Calcium binding proteins like Parvalbumin (PV), Calbindin and Calretin expressions are done by GABAergic interneurons and modulated by afferent synaptic activity. Calbindin is found in double bouquet cells while calretin is found in bipolar neurons and double bouquet cells. PV is found in basket and chandelier cells in the cortex and pyramidal neurons send input to that also. Cartridges and pyramidal cells are the centre for their synaptic contacts and pyramidal cell firing is influenced by them, results in cortical excitatory output coordination. PV expression reduction is found in the prefrontal cortex of the patients with schizophrenia [2]. The amount of neurons with PV mRNA in prefrontal cortex in schizophrenia is intact while the amount of mRNA per neuron is decreased [3]. Calretin mRNA expression would not be altered in schizophrenia while mRNA encoding for GABA-A receptors, GAT1, GABA membrane transporters, GAD 67, Somatostatin and PV is decreased in primary visual and motor, anterior cingulate and primary motor cortex. GAT1 expression reduction in hippocampus and prefrontal cortex is seen in schizophrenia. Also, cartridges of GABAergic terminal boutons density reduction are seen in schizophrenia [4,5].

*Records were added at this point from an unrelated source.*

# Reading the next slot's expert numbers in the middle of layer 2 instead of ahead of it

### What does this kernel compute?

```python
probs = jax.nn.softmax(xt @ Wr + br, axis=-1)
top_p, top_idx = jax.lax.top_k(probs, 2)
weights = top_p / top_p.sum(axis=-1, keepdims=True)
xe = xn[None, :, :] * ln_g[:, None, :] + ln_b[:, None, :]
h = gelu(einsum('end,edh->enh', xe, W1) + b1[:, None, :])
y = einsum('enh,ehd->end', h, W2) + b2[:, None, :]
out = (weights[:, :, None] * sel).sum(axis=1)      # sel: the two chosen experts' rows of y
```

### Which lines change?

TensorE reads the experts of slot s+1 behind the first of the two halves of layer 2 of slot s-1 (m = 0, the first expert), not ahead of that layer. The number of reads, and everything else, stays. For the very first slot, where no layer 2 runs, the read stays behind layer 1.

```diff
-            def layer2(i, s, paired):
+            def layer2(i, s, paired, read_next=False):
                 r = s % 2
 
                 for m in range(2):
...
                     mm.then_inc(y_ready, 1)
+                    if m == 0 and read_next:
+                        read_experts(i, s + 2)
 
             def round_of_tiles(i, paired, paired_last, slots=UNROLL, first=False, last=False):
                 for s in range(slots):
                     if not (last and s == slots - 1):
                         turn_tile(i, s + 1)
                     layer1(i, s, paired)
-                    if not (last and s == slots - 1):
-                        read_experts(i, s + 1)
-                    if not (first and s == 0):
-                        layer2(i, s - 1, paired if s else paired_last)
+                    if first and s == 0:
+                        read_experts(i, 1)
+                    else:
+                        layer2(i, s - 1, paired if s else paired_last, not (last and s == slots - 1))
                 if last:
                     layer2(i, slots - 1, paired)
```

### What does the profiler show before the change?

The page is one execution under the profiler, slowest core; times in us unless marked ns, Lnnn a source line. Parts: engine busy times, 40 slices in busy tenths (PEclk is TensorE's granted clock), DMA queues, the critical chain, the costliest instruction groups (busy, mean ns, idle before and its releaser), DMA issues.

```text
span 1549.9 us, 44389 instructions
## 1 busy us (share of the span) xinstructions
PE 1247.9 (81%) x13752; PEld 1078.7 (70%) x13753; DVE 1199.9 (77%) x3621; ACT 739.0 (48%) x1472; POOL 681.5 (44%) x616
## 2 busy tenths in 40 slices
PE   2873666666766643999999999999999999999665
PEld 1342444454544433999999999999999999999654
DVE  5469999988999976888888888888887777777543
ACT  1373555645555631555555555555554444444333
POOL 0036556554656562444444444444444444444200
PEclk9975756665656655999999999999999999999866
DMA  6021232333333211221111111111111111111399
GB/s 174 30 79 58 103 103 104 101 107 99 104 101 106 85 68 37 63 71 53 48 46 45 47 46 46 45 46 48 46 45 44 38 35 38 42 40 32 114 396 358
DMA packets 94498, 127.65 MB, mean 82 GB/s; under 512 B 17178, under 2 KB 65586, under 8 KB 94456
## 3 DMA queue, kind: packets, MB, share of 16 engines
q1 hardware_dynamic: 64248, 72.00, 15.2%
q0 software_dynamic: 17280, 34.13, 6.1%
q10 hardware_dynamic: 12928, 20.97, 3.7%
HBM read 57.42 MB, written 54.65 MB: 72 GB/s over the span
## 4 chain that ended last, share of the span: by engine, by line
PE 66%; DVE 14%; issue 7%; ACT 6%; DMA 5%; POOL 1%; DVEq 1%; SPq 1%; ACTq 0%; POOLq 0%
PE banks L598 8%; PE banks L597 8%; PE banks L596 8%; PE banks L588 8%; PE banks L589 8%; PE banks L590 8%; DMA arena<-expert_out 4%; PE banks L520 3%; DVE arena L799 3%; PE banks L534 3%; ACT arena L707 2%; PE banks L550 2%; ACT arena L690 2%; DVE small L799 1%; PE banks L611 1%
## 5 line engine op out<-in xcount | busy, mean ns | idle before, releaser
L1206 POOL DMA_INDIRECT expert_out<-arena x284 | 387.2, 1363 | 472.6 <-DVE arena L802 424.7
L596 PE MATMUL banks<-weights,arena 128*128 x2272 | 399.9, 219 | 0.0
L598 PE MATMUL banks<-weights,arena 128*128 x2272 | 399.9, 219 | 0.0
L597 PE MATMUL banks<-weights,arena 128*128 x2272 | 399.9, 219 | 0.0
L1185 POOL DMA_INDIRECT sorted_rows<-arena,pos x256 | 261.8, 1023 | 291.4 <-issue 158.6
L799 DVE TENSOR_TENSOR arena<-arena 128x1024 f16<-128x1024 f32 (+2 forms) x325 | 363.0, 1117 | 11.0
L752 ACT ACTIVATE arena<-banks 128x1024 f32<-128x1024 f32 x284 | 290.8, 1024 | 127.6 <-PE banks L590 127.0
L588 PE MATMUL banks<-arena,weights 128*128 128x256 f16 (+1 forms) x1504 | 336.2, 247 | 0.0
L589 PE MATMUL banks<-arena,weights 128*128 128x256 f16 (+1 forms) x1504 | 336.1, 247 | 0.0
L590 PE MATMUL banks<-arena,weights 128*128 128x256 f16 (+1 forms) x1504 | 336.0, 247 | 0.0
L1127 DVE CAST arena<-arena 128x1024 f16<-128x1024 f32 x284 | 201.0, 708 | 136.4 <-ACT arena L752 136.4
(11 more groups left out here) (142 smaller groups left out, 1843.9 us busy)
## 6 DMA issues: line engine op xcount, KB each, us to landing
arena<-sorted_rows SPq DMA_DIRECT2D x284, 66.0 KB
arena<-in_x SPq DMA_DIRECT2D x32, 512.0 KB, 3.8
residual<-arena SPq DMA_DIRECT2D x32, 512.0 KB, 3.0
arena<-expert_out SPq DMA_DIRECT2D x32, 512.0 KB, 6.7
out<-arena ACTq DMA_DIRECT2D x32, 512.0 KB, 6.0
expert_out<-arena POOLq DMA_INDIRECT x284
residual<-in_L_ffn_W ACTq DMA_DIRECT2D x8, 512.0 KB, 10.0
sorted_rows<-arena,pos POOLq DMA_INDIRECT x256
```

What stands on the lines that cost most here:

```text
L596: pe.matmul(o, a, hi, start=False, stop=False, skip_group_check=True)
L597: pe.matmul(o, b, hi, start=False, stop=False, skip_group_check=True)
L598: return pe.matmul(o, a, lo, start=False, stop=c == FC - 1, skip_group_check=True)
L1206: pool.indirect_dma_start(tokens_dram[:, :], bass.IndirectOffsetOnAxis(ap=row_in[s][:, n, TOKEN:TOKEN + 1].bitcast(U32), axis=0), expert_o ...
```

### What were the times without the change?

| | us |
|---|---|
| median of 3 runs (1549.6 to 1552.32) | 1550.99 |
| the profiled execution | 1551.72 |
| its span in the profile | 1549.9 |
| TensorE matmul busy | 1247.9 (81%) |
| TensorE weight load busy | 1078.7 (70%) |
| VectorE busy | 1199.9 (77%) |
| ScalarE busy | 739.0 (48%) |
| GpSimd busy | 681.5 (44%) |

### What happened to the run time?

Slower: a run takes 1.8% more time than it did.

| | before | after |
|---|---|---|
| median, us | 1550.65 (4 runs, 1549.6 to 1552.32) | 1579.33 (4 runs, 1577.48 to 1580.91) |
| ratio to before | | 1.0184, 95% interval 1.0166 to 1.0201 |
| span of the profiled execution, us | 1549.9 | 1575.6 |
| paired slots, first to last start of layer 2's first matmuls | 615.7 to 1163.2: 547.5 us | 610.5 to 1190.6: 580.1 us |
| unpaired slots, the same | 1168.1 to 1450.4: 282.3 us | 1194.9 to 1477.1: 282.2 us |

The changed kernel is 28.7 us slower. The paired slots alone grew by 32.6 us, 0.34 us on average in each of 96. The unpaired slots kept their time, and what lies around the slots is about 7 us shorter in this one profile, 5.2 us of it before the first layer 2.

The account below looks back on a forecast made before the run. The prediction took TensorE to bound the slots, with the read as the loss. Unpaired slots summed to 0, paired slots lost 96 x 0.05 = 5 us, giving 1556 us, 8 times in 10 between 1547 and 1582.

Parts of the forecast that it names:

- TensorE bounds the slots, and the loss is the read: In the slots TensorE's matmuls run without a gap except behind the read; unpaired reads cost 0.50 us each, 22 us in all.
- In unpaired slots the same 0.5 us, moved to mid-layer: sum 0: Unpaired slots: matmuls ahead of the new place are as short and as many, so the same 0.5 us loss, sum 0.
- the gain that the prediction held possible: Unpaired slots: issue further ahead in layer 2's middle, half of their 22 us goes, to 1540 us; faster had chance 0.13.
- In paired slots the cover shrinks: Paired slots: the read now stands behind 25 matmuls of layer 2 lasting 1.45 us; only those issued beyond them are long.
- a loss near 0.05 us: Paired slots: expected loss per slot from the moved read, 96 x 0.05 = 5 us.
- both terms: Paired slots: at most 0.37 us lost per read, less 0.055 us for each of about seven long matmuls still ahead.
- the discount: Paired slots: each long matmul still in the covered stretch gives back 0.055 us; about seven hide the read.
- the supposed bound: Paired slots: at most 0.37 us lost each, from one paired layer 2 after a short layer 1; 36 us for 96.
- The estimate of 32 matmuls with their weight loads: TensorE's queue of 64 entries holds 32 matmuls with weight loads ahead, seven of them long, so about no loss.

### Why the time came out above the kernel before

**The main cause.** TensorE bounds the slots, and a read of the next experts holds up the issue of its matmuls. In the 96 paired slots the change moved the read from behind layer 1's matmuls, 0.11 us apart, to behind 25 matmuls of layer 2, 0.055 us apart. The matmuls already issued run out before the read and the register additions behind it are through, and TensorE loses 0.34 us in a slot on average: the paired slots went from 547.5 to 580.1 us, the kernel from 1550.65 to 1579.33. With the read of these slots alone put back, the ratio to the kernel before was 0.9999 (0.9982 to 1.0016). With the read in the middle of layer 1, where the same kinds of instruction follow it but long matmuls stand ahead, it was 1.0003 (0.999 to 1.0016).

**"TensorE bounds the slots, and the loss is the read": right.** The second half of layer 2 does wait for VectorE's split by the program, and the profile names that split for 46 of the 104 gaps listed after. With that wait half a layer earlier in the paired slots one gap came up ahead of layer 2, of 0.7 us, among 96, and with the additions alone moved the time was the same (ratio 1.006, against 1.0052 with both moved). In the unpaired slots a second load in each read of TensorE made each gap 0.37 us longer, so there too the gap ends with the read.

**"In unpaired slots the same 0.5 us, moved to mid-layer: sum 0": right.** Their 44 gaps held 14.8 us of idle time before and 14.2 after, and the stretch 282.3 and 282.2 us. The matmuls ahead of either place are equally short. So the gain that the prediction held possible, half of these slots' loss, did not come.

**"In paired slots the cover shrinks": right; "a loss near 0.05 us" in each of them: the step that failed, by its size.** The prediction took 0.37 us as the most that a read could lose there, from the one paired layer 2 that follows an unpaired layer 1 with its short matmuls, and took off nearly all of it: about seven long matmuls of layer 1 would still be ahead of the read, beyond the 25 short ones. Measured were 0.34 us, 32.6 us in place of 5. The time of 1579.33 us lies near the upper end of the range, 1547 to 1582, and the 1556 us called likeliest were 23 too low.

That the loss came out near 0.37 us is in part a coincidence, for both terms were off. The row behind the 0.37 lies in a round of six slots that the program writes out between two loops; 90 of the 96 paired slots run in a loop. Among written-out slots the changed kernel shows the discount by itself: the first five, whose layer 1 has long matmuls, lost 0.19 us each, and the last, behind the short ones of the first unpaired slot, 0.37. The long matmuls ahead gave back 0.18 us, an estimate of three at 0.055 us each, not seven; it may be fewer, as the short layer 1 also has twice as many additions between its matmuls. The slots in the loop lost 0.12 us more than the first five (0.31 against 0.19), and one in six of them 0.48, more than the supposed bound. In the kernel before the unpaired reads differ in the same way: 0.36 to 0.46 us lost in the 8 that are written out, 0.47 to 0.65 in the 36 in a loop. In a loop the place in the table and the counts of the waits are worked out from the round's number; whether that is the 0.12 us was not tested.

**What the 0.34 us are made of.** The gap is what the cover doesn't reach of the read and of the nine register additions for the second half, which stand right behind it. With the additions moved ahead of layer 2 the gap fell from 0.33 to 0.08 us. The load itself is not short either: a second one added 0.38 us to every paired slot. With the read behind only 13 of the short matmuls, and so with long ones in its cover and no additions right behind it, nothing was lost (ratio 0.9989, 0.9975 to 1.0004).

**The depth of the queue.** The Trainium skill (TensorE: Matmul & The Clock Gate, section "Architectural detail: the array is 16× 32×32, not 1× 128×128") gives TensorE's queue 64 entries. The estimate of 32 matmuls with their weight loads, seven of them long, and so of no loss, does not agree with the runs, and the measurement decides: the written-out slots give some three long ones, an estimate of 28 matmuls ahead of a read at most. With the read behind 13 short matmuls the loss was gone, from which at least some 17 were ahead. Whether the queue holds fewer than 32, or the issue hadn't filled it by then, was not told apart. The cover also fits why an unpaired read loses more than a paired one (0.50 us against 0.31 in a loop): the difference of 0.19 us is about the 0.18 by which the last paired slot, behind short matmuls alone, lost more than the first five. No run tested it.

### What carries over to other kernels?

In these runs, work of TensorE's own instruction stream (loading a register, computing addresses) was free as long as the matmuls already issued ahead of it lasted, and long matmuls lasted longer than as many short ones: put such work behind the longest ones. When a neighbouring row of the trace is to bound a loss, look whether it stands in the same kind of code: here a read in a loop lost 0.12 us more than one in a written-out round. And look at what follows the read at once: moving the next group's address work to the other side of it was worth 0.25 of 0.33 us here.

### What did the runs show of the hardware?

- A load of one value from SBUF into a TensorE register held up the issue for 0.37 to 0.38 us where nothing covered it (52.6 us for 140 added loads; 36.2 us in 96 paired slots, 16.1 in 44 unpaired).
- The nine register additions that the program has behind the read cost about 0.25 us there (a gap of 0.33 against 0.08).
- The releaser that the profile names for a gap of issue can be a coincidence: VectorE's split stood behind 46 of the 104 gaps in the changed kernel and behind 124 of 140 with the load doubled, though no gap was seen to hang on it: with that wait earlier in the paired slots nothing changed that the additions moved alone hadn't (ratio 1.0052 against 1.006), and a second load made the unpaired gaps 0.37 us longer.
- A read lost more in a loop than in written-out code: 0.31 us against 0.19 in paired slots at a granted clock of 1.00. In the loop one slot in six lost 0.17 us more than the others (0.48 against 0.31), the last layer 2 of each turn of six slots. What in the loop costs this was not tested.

GAT1 and GAD67 reductions would cause different results, GAT1 reduction causes GABAergic neurotransmission enhancement while GAD67 reduction causes GABAergic neurotransmission reduction [6,7]. Increasing in GABA-A receptors can be found in intermediate layers of the cortex located in pyramidal neurons. GABA-A receptor subunits including Alpha 5 and Alpha 1 are increased in prefrontal cortex [8,9].
The overall results of these findings suggest that corticolimbic GABAergic function would be decreased in [10].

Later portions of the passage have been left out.